そのメカニズムは、長寿遺伝子が活性化すると、細胞が分裂するたびに短くなっていく「テロメア」という染色体の末端部分がすり減るのを抑えられるという事だそうです。細胞は分裂を繰り返すたびにテロメアが短くなり、テロメアがある一定の長さまで達すると細胞分裂ができなくなってしまいます。細胞は約50回分裂すると分裂しなくなり、老化細胞になってしまうのです。そして老化細胞は炎症性物質を多量に分泌するため、年を取ると病気になりやすくなるそうです。長寿遺伝子が活性化すると、テロメアが短くなる事が抑えられ、老化細胞が減って若々しさを保てるという訳ですね。赤ワインに含まれるポリフェノールの一種「レスベラトロール」が長寿遺伝子を活性化させ、老化を防ぐ働きのある事はすでに知られており、肉などの動物性脂肪を多く摂っていながらフランス人に心臓病が少ない「フレンチ・パラドックス」は、フランス人は赤ワインを通じてレスベラトロールを日常的に摂取しているから起こるのだというのは有名な話ですが、レスベラトロールは7種類ある人の長寿遺伝子のうち1種類しか活性化しないのに対して、NMNはその7種類全部を活性化してくれるという話なので魅力的ですよね。
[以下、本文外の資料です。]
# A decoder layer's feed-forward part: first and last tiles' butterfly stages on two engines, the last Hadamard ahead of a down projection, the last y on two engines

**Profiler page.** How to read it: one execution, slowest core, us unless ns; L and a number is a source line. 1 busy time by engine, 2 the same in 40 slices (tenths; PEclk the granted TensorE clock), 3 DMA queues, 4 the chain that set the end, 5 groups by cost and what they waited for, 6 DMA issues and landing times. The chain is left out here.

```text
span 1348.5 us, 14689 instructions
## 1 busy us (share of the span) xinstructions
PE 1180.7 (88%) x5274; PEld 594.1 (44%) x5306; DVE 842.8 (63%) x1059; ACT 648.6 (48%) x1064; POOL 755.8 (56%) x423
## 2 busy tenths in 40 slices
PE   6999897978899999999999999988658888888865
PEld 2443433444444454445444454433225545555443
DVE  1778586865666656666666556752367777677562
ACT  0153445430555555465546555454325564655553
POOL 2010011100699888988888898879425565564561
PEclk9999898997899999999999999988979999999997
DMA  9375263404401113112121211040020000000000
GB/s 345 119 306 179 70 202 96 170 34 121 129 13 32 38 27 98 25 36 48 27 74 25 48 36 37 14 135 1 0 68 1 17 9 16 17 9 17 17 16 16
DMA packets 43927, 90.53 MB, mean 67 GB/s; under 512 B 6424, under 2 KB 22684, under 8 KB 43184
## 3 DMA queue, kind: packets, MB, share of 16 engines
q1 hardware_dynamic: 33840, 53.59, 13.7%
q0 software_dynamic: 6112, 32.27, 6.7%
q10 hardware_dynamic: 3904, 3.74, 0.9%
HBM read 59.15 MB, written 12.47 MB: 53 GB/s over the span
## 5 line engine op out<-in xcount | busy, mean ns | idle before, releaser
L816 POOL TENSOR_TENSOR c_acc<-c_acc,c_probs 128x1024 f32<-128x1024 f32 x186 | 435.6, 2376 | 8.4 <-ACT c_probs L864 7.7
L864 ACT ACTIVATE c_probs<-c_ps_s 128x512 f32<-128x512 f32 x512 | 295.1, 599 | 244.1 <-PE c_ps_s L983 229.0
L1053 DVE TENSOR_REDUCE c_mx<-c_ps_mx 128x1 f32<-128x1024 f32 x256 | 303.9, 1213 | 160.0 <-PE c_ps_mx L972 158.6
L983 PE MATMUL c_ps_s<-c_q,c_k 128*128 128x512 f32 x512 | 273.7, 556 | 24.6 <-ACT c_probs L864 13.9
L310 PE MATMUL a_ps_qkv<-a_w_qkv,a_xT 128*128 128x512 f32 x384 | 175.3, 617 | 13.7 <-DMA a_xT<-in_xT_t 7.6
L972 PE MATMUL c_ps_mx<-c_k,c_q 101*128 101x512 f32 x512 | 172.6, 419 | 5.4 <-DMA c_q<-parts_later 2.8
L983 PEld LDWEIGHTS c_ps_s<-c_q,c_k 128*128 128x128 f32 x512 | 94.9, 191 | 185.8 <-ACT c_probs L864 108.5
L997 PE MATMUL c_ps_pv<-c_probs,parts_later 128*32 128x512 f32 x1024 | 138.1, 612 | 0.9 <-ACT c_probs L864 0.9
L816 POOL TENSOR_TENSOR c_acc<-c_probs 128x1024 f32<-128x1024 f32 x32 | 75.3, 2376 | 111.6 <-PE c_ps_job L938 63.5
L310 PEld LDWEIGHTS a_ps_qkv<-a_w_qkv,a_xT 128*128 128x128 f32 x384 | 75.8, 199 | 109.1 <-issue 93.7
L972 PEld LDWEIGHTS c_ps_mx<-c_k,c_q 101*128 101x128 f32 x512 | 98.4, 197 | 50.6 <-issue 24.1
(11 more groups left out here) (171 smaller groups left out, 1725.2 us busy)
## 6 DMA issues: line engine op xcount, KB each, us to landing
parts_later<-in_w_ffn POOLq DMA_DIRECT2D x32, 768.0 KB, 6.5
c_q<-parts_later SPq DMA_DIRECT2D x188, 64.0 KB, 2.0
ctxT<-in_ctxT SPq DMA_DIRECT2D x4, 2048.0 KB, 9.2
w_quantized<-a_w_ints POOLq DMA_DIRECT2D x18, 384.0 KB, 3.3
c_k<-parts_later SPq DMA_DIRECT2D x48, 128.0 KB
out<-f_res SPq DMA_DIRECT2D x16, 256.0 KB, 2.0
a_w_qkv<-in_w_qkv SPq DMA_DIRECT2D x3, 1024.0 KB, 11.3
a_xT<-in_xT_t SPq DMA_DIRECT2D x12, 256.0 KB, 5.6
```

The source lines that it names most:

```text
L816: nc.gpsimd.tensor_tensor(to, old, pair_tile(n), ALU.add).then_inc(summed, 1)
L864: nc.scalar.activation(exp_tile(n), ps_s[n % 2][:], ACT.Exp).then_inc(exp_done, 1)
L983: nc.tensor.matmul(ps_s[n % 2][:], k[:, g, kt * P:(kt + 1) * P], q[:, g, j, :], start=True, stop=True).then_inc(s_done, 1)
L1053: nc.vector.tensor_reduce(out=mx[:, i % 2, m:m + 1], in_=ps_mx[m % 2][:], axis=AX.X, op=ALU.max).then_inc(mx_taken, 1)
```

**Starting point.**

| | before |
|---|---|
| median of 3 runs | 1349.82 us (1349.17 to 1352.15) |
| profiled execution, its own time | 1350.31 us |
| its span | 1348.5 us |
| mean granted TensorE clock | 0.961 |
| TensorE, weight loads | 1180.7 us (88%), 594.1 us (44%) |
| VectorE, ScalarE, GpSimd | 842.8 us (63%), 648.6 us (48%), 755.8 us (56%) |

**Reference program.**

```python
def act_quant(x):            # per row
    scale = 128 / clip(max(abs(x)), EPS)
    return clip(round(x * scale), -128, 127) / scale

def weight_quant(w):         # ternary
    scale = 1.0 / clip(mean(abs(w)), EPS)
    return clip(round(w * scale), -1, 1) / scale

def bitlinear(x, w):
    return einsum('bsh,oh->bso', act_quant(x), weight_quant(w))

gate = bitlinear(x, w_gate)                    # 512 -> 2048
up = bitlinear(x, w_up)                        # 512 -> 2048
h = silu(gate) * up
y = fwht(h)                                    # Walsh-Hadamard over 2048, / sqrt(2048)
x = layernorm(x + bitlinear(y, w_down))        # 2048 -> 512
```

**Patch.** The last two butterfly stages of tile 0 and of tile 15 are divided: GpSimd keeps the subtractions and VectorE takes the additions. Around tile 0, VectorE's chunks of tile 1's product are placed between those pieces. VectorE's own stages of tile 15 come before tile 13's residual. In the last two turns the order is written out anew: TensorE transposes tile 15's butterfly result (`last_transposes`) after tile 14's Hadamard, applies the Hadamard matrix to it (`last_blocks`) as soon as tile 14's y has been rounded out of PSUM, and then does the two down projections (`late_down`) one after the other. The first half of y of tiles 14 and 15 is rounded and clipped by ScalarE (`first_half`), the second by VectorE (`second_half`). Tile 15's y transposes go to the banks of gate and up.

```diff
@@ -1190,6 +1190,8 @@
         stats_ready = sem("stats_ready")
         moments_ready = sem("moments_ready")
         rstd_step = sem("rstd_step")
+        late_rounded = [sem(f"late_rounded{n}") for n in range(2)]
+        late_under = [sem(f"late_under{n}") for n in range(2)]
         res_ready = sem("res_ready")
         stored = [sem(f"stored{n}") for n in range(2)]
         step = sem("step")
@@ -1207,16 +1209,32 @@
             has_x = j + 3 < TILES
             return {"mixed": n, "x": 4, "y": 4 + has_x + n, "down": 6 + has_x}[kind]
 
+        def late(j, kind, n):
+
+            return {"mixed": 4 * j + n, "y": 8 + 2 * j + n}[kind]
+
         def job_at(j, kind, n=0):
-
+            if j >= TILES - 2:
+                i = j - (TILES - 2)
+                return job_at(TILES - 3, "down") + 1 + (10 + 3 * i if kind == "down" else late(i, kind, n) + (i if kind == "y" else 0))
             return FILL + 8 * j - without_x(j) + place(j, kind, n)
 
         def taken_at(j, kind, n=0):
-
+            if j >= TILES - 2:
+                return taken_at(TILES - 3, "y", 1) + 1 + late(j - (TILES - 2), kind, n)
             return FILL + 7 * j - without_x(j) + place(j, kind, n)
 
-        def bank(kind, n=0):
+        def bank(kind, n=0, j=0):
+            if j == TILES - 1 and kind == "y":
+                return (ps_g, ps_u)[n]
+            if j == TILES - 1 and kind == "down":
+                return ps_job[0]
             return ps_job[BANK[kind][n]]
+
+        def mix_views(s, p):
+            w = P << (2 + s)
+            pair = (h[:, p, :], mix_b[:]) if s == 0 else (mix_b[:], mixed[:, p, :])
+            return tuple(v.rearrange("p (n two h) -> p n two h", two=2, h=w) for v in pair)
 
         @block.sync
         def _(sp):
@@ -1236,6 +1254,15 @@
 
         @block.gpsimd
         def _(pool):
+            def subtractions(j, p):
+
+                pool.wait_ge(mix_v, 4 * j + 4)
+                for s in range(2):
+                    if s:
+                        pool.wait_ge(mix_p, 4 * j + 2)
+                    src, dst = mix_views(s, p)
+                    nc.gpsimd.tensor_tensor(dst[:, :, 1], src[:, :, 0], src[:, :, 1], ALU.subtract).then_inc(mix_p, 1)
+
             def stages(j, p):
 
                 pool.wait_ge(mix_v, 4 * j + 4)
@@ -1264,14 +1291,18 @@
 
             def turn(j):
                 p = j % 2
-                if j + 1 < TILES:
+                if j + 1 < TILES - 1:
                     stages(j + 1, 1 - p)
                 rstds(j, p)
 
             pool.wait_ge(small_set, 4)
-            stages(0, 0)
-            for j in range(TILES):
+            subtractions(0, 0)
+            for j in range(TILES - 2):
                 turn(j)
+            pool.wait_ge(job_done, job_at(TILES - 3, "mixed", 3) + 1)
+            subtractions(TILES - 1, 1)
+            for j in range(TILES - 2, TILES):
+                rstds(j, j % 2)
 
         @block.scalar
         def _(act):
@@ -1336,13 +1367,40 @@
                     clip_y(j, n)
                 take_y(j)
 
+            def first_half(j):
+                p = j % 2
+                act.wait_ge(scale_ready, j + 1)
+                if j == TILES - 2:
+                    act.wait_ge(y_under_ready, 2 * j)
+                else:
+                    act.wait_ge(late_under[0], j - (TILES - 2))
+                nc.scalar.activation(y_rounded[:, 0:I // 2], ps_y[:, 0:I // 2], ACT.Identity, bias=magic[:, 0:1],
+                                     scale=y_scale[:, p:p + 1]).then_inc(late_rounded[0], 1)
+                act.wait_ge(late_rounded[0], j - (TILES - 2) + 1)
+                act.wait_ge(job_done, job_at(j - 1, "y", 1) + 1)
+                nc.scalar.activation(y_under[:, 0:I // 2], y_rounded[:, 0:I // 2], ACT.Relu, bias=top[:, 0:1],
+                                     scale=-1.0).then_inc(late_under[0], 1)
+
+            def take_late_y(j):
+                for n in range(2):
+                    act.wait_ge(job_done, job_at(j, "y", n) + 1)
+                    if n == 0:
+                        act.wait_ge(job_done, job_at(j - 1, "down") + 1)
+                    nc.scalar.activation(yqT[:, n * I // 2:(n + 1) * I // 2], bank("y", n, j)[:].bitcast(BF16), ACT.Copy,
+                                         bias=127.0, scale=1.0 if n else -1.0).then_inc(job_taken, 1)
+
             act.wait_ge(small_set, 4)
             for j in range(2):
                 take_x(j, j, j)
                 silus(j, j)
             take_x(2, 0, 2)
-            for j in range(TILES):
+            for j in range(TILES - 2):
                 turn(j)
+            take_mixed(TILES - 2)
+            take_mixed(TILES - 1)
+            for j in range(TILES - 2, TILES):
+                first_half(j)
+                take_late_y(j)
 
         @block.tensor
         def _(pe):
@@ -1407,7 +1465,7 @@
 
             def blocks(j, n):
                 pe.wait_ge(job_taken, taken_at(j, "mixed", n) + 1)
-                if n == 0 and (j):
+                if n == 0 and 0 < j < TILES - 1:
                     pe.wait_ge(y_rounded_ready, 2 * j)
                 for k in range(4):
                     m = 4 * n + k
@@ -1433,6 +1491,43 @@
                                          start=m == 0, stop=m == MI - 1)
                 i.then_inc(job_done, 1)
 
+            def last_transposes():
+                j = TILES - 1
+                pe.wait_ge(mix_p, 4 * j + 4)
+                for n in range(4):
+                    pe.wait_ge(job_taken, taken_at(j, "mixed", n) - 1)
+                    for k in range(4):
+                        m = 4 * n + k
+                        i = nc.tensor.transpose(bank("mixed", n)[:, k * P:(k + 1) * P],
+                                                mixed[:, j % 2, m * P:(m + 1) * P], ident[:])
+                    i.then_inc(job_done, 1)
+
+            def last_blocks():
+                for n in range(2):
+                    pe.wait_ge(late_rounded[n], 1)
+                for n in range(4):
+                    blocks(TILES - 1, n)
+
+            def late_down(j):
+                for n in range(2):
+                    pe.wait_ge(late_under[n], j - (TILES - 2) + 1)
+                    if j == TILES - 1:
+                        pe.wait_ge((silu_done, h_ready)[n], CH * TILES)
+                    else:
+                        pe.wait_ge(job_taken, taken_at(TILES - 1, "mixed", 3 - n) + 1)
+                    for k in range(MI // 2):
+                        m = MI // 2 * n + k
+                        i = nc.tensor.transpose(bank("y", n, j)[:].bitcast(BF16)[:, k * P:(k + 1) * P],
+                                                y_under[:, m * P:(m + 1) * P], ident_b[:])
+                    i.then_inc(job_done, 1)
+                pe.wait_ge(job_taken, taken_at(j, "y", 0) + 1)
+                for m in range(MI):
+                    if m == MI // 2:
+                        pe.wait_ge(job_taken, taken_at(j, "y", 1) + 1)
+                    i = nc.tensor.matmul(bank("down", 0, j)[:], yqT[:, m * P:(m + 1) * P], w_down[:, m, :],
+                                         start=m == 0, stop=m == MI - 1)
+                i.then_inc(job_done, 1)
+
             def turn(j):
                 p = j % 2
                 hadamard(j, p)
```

ちなみにこのテロメアは細胞の寿命を示す「寿命の回数券」とか「老化時計」などと呼ばれています。テロメアの回数券がなくなると細胞が分裂できなくなり、若い細胞が生まれなくなってしまうんですね。テロメアの長い人ほど若々しく、短い人ほど老けて見えるので、テロメアは「寿命のバイオマーカー」と言われており、テロメアの長さを検査して長寿になれる可能性が高いか低いかを調べる事もできるそうです。テロメアの短縮を加速させる原因は肥満や喫煙、運動不足、精神的ストレスなどが挙げられるので、生活習慣の見直しも大切ですね。私もお酒を少し控えて運動をもっと頑張り、さらにNMNを試してみようと思っています。なんだか不謹慎な言い方かもしれませんが、私もこの「ピンピンコロリ」が理想的な人生だと思うんです。どう考えても「自殺が死亡率のトップになる社会」よりずっと健全だと思いますし…。このようにアンチエイジングの世界もどんどん新しい発見があって進化しているのですが、その知識と技術を研究者達だけの中に留めずに、一般の人も恩恵にあずかれるようにアレンジしていくのが「柴田エイジングケア・美容クリニック」の使命だと思っています。今後も皆様と共に「素敵な加齢」に取り組んで行きたいと思いますので、よろしくお願い致します。